El hartazgo de la bronca política corre el riesgo de convertirse en indignación y disturbios como está ocurriendo ya en Italia y en algunas ciudades españolas. Ese peligro real debería alertar a sus señorías diputados para que pusieran fin a esta retahíla de engaños, contradicciones y frivolidades. Como acertadamente escribía esta semana el periodista Francisco Jiménez, «en marzo veía miedo en la calle; ahora veo hartazgo, y eso me da más miedo».
Pero en el Congreso de los Diputados siguen a lo suyo: a la bronca política. Es una batalla perdida la aspiración de un trabajo leal y comprometido para superar la pandemia. Ellos, a lo suyo. Y eso sí, con tiempo suficiente en el Consejo de Ministros para subirse el suelo. Sí, como leen, el presidente del Gobierno y sus ministros se han subido el sueldo en plena pandemia. Y eso es, simplemente, una indecencia.
La economía minifundista de España se soporta sobre los hombros de pequeños y medianos empresarios y de autónomos que difícilmente soportarían un segundo confinamiento, con la dificultad añadida de perder su horizonte vital. Ellos no sólo no se han subido el sueldo sino que en la mayoría de los casos lo han perdido.
Estado de alarma, toque de queda, cierre perimetral, controles policiales, confinamiento... Si alguien hace un año nos hubiera planteado este escenario le habríamos tomado por loco.

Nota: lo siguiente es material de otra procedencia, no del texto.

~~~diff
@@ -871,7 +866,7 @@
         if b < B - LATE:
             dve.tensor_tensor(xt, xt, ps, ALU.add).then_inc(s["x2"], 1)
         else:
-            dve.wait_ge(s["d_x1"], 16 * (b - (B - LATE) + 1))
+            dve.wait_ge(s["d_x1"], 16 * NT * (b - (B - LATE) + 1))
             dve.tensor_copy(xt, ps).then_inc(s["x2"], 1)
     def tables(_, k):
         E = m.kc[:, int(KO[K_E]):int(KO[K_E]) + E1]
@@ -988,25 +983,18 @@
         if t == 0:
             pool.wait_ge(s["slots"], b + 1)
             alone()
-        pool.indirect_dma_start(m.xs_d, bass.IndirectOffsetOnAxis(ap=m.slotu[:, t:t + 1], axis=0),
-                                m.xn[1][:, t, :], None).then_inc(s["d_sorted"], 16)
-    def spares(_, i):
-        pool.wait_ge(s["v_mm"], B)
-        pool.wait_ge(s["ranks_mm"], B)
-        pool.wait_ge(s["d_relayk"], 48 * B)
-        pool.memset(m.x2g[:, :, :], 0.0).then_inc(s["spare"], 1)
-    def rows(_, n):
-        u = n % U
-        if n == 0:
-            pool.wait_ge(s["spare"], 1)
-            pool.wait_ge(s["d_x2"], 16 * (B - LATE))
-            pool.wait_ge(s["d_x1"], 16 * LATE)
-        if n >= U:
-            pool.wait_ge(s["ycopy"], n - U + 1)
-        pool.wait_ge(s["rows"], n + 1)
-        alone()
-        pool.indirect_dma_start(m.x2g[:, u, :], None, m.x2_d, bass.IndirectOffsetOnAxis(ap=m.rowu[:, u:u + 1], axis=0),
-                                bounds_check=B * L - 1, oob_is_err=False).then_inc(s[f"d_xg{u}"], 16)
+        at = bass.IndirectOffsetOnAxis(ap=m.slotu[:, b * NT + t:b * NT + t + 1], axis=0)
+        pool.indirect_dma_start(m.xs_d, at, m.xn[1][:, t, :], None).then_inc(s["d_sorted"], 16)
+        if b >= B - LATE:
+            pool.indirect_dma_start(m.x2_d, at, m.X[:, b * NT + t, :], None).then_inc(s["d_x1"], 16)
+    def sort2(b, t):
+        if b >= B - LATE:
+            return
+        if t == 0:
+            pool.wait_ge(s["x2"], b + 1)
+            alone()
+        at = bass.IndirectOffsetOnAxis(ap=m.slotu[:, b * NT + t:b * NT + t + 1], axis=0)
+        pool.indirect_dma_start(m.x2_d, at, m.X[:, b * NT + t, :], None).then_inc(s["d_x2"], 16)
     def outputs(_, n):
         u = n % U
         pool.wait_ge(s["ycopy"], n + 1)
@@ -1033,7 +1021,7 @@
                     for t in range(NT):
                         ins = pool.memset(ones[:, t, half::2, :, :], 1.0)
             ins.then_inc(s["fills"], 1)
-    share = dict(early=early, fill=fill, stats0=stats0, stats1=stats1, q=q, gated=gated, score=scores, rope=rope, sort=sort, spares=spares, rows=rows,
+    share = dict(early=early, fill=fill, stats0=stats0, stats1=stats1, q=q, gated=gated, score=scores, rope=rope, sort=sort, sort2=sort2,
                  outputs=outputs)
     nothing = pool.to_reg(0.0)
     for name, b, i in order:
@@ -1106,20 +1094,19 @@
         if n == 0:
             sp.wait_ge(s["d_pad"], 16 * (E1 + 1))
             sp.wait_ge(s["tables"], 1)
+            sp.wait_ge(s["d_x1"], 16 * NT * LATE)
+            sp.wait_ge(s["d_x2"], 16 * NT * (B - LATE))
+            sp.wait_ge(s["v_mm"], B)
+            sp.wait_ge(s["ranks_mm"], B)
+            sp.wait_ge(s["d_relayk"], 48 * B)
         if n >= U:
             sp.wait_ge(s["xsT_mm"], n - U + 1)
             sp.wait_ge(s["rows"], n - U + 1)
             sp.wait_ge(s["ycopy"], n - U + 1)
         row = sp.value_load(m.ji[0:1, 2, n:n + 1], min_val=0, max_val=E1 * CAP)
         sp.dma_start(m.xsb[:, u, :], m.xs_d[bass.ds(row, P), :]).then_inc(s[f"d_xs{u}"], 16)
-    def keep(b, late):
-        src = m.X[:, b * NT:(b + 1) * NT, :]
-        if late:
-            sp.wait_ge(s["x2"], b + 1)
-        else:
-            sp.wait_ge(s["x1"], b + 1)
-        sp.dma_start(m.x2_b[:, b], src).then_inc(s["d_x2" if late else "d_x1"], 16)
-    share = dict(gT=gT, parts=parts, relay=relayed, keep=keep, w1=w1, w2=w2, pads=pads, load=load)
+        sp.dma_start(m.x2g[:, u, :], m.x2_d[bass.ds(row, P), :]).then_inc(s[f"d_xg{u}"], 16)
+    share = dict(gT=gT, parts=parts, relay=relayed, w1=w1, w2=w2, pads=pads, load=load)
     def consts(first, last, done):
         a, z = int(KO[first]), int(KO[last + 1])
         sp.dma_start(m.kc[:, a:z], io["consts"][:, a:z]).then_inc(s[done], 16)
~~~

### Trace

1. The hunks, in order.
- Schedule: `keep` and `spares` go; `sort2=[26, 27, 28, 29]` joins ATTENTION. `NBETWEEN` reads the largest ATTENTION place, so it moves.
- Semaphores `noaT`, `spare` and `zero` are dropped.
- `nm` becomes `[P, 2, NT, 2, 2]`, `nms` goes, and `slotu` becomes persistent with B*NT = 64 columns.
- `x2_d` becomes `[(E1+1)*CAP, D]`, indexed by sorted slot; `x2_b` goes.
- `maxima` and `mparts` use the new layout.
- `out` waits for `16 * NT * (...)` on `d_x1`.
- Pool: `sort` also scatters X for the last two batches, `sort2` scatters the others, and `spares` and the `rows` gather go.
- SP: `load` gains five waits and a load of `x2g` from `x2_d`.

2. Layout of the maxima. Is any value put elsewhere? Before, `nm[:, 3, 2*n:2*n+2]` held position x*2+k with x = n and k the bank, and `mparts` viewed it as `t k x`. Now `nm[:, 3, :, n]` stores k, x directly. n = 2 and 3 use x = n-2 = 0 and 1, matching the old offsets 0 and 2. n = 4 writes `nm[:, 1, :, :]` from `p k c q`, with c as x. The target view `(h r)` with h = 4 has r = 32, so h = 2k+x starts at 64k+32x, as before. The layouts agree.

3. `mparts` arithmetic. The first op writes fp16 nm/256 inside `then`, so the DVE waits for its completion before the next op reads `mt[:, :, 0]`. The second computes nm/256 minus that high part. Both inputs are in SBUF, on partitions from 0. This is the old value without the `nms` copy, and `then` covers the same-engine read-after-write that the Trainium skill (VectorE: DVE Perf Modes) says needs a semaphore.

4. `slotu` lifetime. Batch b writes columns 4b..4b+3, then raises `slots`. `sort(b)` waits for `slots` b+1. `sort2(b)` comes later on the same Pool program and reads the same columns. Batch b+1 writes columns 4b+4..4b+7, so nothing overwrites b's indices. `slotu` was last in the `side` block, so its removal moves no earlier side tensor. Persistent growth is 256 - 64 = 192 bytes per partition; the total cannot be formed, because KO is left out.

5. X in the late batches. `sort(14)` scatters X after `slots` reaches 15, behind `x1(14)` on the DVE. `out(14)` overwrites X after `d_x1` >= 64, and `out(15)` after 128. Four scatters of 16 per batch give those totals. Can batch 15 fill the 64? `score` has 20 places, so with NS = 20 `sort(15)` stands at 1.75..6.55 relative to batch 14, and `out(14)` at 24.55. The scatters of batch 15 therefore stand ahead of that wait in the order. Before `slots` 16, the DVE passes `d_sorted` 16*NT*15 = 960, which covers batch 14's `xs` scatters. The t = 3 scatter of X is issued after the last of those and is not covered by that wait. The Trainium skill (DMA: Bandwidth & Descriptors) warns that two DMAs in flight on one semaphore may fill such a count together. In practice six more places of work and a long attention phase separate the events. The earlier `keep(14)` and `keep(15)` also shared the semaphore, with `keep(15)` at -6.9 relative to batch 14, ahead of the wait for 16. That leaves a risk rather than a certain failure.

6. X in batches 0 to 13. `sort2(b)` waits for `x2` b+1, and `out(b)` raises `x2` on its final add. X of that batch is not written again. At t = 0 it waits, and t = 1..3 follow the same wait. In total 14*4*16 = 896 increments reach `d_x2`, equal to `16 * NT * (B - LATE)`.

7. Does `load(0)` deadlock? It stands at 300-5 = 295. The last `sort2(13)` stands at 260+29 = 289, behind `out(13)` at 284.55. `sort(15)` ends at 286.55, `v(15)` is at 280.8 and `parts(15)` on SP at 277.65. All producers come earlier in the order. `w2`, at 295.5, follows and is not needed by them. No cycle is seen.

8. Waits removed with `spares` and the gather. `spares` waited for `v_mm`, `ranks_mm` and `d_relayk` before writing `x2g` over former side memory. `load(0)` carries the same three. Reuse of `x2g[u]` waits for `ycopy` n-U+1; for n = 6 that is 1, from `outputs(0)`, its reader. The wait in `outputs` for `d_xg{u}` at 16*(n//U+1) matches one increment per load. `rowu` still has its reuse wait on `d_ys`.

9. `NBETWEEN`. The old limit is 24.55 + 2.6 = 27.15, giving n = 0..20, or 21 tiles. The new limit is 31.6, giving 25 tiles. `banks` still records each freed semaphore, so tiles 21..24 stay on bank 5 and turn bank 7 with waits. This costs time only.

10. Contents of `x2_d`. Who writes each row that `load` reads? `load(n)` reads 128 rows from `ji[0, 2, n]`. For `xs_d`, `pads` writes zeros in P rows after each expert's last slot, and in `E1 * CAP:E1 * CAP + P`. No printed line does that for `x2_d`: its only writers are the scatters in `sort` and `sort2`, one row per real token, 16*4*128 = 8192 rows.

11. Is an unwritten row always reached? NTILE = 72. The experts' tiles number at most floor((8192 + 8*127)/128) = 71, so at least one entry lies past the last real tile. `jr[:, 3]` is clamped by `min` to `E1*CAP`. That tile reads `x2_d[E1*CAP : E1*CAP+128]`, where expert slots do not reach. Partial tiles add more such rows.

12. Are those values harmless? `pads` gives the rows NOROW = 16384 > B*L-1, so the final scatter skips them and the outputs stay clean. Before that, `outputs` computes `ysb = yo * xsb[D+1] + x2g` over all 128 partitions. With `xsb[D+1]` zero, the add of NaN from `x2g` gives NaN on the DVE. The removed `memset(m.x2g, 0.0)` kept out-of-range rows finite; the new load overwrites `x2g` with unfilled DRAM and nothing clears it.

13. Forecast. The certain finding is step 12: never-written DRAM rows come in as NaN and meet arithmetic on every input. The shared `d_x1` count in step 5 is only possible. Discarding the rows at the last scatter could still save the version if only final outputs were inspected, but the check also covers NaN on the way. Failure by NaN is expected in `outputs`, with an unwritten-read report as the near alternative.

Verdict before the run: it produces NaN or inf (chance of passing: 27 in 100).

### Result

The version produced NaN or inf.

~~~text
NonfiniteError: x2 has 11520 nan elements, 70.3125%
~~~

O aún peor, por tonto. Y en este entorno de desolación hacen falta liderazgos de verdad, personas capaces de empatizar y tomar decisiones. De aglutinar los empeños para enfocarlos a un proyecto común. Porque en esta pandemia, como en una guerra, perdemos todos. No cabe la división, no caben estrategias.
Pero cada día observamos gestos de desprecio, de soberbia, de arrogancia y de vanidad que subestiman la dramática situación de muchas familias y, sobre todo, la dignidad colectiva. Y eso es el mayor de los peligros.